Толстяк лежал на ковре, тяжело дыша. На нем был плюшевый халат с монограммой «Королевской синей» и домашние тапочки с такой же монограммой. Обстановка его безупречно чистого дома была совершенно неопределенной, как в дорогом гостиничном номере: полированная офисная мебель, на стенах абстрактные гравюры из тех, на которые никто никогда не смотрит.

– Мне нужны карты, – сказал Дойл, когда Слау немного отдышался.

Слау заморгал.

– Не понимаю, о чем ты говоришь.

Дойл оскалился. Он поставил ногу на живот толстяка и сильно надавил.

Слау захрипел, словно от удушья, его лицо покраснело. На мгновение Дойл ослабил нажим.

– Я не в настроении слушать твое дерьмо, Слау. Я знаю, что ты знаешь, кто взял карты, потому что у тебя был доступ к личным папкам Фоя Уиткомба, когда он заболел. Он сам мне это сказал. Ты нашел карты и украл их. Так?

– Конечно нет! – выдохнул Слау.

Дойл вдавил каблук в жирное брюхо и почувствовал, что толстяк вот-вот сдастся.

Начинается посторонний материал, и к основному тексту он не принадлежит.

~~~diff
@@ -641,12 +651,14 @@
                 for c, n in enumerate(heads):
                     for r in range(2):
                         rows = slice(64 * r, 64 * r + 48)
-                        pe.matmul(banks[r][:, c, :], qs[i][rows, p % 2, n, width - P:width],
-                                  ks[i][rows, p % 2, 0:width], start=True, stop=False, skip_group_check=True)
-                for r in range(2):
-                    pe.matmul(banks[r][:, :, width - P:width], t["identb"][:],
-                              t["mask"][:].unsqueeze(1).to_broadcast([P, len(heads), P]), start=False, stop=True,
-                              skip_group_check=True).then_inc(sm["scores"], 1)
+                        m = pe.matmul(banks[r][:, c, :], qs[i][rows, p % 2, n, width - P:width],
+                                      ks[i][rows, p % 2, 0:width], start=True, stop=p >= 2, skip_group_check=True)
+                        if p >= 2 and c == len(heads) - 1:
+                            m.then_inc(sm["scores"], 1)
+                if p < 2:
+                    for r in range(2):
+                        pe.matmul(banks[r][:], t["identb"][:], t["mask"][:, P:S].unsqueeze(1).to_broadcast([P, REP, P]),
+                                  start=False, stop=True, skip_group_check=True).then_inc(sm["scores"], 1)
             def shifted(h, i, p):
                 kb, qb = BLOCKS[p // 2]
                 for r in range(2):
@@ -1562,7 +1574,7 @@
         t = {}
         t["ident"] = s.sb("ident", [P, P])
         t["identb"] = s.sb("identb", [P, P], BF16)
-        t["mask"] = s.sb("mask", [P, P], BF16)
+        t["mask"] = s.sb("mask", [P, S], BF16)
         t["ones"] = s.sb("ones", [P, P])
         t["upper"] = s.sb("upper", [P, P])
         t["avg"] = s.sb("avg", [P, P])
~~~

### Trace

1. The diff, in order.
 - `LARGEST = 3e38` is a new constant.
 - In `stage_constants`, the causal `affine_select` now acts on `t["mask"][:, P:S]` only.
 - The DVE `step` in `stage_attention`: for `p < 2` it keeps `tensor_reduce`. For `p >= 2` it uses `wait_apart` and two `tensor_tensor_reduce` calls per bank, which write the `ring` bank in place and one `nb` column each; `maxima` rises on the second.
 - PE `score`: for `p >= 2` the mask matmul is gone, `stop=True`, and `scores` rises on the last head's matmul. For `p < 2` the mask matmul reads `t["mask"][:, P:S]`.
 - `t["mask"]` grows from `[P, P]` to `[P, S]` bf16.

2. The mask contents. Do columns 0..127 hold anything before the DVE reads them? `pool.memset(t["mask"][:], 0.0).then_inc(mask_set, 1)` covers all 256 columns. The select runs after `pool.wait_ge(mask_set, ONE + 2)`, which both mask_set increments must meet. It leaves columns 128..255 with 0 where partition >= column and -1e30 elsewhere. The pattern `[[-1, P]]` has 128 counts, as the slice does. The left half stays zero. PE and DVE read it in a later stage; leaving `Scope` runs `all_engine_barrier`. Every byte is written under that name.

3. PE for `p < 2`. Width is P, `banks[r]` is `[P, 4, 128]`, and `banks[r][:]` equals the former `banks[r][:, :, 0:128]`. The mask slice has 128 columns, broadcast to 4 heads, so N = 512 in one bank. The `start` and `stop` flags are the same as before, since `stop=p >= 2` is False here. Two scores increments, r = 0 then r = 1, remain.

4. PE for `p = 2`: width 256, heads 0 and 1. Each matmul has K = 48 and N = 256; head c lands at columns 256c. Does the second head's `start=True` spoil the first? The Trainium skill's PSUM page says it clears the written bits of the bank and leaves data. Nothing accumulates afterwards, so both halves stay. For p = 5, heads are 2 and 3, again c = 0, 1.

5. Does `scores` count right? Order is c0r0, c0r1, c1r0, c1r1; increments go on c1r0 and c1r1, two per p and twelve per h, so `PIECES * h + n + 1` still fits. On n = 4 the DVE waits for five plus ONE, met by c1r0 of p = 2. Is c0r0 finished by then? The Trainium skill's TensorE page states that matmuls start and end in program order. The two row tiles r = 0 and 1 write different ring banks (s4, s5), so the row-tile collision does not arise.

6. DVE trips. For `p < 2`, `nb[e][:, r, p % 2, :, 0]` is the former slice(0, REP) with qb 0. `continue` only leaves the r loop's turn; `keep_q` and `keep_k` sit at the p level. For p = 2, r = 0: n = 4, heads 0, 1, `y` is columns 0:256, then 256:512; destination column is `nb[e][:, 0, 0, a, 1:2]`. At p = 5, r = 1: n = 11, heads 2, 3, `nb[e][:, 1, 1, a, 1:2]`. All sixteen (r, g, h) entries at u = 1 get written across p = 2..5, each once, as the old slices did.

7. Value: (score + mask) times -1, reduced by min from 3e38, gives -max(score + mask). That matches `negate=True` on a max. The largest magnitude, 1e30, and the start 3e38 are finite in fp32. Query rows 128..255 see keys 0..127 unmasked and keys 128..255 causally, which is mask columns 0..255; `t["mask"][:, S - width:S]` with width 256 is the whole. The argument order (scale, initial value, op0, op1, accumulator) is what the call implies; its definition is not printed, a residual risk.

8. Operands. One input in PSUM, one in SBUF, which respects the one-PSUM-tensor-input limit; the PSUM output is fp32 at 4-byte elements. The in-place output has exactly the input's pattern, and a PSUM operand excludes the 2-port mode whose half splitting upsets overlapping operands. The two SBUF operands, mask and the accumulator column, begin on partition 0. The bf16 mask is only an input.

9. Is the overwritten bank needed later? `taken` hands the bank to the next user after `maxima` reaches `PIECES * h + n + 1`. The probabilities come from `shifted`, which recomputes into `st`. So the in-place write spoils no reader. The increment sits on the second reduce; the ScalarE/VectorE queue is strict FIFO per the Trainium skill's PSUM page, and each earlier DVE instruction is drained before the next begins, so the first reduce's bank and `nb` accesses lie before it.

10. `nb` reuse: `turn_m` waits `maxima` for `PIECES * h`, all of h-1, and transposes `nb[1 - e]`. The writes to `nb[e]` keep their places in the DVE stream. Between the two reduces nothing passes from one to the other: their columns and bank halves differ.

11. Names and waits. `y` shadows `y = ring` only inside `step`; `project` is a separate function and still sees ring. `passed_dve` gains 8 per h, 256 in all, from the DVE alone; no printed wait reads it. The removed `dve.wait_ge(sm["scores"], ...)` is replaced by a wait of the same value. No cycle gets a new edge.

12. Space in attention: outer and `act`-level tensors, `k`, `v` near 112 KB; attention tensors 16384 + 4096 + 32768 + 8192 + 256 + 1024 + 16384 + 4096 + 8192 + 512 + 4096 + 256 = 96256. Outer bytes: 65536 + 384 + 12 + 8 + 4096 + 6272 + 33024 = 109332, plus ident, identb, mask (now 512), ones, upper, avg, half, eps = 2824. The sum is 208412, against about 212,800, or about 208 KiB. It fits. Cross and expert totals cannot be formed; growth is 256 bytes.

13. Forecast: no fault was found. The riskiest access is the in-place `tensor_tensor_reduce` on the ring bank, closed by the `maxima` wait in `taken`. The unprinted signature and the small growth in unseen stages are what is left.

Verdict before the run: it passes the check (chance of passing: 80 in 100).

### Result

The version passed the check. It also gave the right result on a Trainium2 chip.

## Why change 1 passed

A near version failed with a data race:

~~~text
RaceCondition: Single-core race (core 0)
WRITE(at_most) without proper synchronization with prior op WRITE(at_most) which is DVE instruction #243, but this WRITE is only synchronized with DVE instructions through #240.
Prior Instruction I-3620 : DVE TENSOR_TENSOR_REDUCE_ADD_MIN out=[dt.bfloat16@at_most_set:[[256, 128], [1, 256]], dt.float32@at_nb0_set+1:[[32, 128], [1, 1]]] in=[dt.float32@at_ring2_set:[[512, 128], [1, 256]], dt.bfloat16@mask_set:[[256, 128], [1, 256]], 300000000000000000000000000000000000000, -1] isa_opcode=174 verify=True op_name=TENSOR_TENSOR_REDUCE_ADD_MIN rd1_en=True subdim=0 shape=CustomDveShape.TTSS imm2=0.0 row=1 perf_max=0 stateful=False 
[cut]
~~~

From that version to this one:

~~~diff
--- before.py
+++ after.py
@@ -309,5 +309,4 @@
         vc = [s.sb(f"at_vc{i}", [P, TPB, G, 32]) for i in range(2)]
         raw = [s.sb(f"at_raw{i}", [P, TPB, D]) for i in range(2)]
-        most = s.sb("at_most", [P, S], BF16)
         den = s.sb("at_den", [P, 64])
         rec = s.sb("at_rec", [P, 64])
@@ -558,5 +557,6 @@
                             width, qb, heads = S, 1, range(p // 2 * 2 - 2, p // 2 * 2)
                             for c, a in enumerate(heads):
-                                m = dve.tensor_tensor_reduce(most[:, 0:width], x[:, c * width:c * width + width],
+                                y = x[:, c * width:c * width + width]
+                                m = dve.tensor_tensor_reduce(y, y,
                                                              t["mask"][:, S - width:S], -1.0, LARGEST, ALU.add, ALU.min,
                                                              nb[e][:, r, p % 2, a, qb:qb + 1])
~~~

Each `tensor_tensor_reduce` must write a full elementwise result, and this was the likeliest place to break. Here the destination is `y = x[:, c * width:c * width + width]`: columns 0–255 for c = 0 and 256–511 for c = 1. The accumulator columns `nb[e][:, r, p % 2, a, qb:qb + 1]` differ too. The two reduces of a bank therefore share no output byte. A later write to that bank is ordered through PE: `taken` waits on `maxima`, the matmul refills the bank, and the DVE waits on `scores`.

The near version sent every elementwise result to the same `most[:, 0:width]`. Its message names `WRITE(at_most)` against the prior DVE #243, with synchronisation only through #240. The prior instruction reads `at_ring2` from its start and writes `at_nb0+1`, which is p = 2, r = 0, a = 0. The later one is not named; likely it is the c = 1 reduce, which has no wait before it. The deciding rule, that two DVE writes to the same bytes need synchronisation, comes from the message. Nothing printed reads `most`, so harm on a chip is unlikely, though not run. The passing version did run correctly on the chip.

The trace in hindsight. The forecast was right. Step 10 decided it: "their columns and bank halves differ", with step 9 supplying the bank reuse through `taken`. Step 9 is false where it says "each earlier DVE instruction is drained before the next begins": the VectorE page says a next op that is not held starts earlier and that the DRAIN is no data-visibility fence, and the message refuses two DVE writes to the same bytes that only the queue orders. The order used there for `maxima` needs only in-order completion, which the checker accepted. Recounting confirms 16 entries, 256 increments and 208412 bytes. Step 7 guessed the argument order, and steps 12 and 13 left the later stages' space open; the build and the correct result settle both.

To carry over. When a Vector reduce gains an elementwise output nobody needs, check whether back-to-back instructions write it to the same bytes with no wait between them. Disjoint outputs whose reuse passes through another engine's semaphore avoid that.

– Карты! – закричал Дойл. – Где они?

Слау начал хныкать. По щекам потекли слезы, оставляя на бежевом ковре мокрые пятна.

8

Восьмиугольный особняк Таракана Помптона укрылся во влажном сумраке, одной стороной выходя на залив. Главные ворота были заперты. Слабый голубоватый свет – мерцание телевизора или ночник для Таракановых змей и ящериц – тускло струился из двух высоких окон, остальная часть дома была темной. Дойл прошел вдоль ограды до самой воды. Был отлив, и вода обнажила узкую полосу скользких камней. Он схватился за железные прутья, повис на них, нащупал опору и начал медленно продвигаться вдоль ограды, пока не почувствовал под ногами гальку. Потом он вскочил на бетонный выступ под кадками, засаженными кактусами, которые и составляли весь цветник Таракана. Он пригнулся и быстро побежал вдоль кадок к крыльцу, там остановился у покрытой лаком бочки и на четвереньках прополз вокруг здания, осторожно дергая ручки окон, которые оказались двойными и закрытыми наглухо.